Cette descente pour s’en querir de la situation, a également permis à la plate-forme de résoudre quelques difficultés ponctuelles et existentielles. « On y a trouvé des chauffeurs malades, qu’il fallait absolument emmener à l’hôpital. El hadj Oumarou qui a conduit la mission, a déjà dépensé plus de 3 millions, parce qu’il faut aussi les nourrir », révèle Pierre Nyemeck. Il profite d’ailleurs de l’occasion pour inviter les employeurs à s’occuper de leurs employés en souffrance.
En fait, les activités des transporteurs et commerçants sont paralysées depuis le 4 mars 2019, aucun traffic n’est possible entre le Cameroun et la Centrafrique. L'axe Garoua Boulai au Cameroun-Bouar en république centrafricaine, est coupé parce que des rebelles du Frond démocratique du peuple centrafricain (Fdpc) ont décidé de bloquer la circulation. Ils expriment ainsi leur mécontentement par rapport à la formation du nouveau gouvernement inclusif dans leur pays.
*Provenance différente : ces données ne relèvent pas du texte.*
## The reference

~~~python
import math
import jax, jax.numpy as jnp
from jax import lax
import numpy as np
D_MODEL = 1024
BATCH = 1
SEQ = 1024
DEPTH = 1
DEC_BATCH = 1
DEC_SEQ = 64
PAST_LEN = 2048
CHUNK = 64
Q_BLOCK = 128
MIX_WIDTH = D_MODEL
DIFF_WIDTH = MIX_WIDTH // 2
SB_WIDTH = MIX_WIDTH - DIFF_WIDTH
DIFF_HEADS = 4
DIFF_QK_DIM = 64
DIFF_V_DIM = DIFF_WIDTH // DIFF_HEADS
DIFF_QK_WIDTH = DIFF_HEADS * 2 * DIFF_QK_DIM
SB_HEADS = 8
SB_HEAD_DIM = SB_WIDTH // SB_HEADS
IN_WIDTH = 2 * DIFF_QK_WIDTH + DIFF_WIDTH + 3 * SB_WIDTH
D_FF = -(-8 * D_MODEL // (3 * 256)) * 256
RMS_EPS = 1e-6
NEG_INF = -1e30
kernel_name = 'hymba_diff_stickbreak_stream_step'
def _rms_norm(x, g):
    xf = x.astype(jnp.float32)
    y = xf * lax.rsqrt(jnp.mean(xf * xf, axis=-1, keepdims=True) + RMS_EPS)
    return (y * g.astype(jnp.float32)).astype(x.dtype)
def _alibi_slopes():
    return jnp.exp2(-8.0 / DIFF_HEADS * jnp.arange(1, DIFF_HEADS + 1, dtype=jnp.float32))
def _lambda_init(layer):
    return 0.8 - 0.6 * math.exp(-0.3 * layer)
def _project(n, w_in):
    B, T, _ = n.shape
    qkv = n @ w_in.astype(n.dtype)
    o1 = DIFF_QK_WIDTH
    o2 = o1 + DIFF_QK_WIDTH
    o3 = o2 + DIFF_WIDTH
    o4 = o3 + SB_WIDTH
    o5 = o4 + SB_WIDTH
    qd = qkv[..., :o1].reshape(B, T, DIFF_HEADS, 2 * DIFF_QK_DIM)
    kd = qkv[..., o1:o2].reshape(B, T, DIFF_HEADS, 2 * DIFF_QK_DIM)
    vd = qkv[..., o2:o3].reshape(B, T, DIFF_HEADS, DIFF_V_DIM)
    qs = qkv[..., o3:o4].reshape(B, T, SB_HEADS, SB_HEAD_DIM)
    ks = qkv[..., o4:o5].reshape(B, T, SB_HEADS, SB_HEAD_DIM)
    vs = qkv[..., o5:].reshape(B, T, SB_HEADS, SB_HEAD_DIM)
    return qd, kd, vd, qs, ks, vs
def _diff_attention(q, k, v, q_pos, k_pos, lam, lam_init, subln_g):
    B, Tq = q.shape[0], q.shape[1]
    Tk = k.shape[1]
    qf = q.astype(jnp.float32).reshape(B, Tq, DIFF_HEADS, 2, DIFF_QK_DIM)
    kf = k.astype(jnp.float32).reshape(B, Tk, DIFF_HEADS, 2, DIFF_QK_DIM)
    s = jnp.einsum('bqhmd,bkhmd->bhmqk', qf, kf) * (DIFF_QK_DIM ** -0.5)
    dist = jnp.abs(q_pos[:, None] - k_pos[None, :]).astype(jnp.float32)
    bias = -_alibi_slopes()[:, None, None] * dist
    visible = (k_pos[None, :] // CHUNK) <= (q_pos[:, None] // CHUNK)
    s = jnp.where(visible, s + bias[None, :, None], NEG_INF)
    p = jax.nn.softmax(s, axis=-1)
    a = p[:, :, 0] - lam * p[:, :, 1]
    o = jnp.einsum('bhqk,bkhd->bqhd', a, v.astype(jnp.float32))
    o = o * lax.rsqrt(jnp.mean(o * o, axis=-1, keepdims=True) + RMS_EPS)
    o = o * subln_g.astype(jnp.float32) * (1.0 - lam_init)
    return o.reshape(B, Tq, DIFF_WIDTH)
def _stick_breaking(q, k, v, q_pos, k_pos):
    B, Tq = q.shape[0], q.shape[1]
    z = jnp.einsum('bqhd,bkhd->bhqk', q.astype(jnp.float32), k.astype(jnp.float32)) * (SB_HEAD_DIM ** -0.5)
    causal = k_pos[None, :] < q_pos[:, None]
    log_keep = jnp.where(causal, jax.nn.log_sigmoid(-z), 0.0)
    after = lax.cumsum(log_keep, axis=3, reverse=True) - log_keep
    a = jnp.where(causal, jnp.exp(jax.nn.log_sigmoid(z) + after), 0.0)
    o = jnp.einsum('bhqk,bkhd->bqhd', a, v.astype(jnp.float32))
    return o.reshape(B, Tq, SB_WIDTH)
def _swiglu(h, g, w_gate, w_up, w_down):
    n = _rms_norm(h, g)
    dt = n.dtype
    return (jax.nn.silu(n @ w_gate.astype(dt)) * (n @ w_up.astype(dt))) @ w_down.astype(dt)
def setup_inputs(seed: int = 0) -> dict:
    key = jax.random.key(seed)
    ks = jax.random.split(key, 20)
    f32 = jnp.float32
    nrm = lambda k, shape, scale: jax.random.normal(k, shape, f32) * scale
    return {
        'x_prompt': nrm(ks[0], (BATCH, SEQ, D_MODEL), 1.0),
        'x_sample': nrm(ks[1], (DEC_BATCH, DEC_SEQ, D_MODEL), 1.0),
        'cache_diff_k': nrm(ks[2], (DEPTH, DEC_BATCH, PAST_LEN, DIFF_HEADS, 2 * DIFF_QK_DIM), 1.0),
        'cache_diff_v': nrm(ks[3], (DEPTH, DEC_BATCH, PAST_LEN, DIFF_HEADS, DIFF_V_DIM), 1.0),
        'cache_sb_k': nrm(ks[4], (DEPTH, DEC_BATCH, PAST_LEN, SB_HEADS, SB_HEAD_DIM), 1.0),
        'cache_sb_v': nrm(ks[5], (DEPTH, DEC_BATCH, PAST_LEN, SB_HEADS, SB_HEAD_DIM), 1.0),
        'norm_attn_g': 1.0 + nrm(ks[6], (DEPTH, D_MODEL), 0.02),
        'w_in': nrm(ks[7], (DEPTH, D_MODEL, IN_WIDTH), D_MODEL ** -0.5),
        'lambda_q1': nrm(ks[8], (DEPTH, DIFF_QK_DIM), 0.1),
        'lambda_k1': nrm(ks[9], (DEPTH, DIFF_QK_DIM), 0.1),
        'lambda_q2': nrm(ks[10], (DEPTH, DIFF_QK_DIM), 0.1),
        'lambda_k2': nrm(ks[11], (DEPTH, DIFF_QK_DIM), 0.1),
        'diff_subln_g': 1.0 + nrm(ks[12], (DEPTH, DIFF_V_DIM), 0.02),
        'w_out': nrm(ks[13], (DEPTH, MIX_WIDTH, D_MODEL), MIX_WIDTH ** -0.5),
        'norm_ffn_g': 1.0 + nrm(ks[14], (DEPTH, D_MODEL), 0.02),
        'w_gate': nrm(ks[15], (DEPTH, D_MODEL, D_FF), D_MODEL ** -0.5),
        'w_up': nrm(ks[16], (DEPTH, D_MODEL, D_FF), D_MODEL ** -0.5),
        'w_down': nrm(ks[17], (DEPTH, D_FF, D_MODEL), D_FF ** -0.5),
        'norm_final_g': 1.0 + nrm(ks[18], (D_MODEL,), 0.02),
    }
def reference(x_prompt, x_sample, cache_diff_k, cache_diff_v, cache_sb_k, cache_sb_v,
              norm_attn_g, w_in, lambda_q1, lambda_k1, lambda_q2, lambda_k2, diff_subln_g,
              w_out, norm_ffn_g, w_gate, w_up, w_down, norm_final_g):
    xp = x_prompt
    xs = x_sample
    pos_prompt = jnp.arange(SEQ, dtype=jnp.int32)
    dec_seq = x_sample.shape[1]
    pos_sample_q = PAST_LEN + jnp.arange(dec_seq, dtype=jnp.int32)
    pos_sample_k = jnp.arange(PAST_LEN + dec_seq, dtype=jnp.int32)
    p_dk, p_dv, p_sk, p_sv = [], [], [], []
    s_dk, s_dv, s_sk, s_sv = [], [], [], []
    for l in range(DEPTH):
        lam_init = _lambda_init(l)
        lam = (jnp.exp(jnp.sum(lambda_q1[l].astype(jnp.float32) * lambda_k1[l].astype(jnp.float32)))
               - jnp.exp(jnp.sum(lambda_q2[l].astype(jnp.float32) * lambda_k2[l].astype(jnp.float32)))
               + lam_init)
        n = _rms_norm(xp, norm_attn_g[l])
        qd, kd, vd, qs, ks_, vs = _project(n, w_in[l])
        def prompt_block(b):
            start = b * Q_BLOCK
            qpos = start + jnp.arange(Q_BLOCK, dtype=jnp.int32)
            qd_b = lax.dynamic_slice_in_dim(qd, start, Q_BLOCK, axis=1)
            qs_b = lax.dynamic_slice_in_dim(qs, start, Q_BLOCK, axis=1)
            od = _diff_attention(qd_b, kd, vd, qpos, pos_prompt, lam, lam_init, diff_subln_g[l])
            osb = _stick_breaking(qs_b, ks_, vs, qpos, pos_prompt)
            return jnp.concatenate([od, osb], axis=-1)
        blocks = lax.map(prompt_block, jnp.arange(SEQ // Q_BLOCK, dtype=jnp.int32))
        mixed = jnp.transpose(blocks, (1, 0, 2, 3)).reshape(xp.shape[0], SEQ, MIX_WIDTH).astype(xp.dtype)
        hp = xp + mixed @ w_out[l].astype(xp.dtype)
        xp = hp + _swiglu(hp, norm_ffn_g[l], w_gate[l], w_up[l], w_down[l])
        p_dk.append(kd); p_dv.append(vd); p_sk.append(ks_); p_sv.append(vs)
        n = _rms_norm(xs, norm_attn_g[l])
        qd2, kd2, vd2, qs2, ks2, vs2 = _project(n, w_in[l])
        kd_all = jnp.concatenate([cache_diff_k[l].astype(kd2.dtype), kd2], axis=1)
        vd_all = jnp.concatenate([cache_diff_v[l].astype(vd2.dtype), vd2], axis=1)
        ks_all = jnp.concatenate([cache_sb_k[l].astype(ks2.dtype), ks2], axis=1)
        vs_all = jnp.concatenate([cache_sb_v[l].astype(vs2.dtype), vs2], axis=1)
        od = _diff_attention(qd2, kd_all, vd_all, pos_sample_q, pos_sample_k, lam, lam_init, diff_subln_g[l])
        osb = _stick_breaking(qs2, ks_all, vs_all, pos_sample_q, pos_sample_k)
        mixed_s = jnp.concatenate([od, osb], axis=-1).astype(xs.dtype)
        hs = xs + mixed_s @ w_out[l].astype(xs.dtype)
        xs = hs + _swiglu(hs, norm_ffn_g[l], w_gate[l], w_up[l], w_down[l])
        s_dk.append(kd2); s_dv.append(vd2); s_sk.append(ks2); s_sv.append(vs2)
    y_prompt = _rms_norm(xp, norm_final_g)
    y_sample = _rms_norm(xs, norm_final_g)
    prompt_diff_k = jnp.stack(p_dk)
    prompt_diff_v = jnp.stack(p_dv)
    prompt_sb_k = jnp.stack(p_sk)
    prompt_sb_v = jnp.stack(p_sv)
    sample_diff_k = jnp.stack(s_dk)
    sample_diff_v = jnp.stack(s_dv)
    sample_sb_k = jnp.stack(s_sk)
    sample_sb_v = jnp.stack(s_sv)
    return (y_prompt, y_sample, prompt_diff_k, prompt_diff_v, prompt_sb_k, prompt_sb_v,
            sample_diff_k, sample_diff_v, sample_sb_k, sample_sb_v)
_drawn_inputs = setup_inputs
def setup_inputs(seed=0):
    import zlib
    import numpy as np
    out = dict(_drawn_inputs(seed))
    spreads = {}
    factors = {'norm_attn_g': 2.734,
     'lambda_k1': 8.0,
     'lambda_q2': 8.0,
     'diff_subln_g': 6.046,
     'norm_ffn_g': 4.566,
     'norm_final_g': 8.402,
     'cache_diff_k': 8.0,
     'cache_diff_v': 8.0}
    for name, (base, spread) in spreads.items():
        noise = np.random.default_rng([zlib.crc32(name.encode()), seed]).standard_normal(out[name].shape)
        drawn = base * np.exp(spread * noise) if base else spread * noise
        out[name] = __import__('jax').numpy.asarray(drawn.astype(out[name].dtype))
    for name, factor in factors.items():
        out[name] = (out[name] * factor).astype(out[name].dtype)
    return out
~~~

La fermeture de cette unique voie de ravitaillement de Bangui, la capitale centrafricaine en marchandises et autres produits, entraine des pertes énormes, à en croire la plate-forme des syndicats des transporteurs terrestres. « Les pertes enregistrées sont indescriptible. Si nous prenons simplement en moyenne 1.500.000 francs CFA par camion bloqué, multiplié par au moins 1.800 camions bloqués depuis presqu’une quinzaine de jours, le bilan serait très lourd ».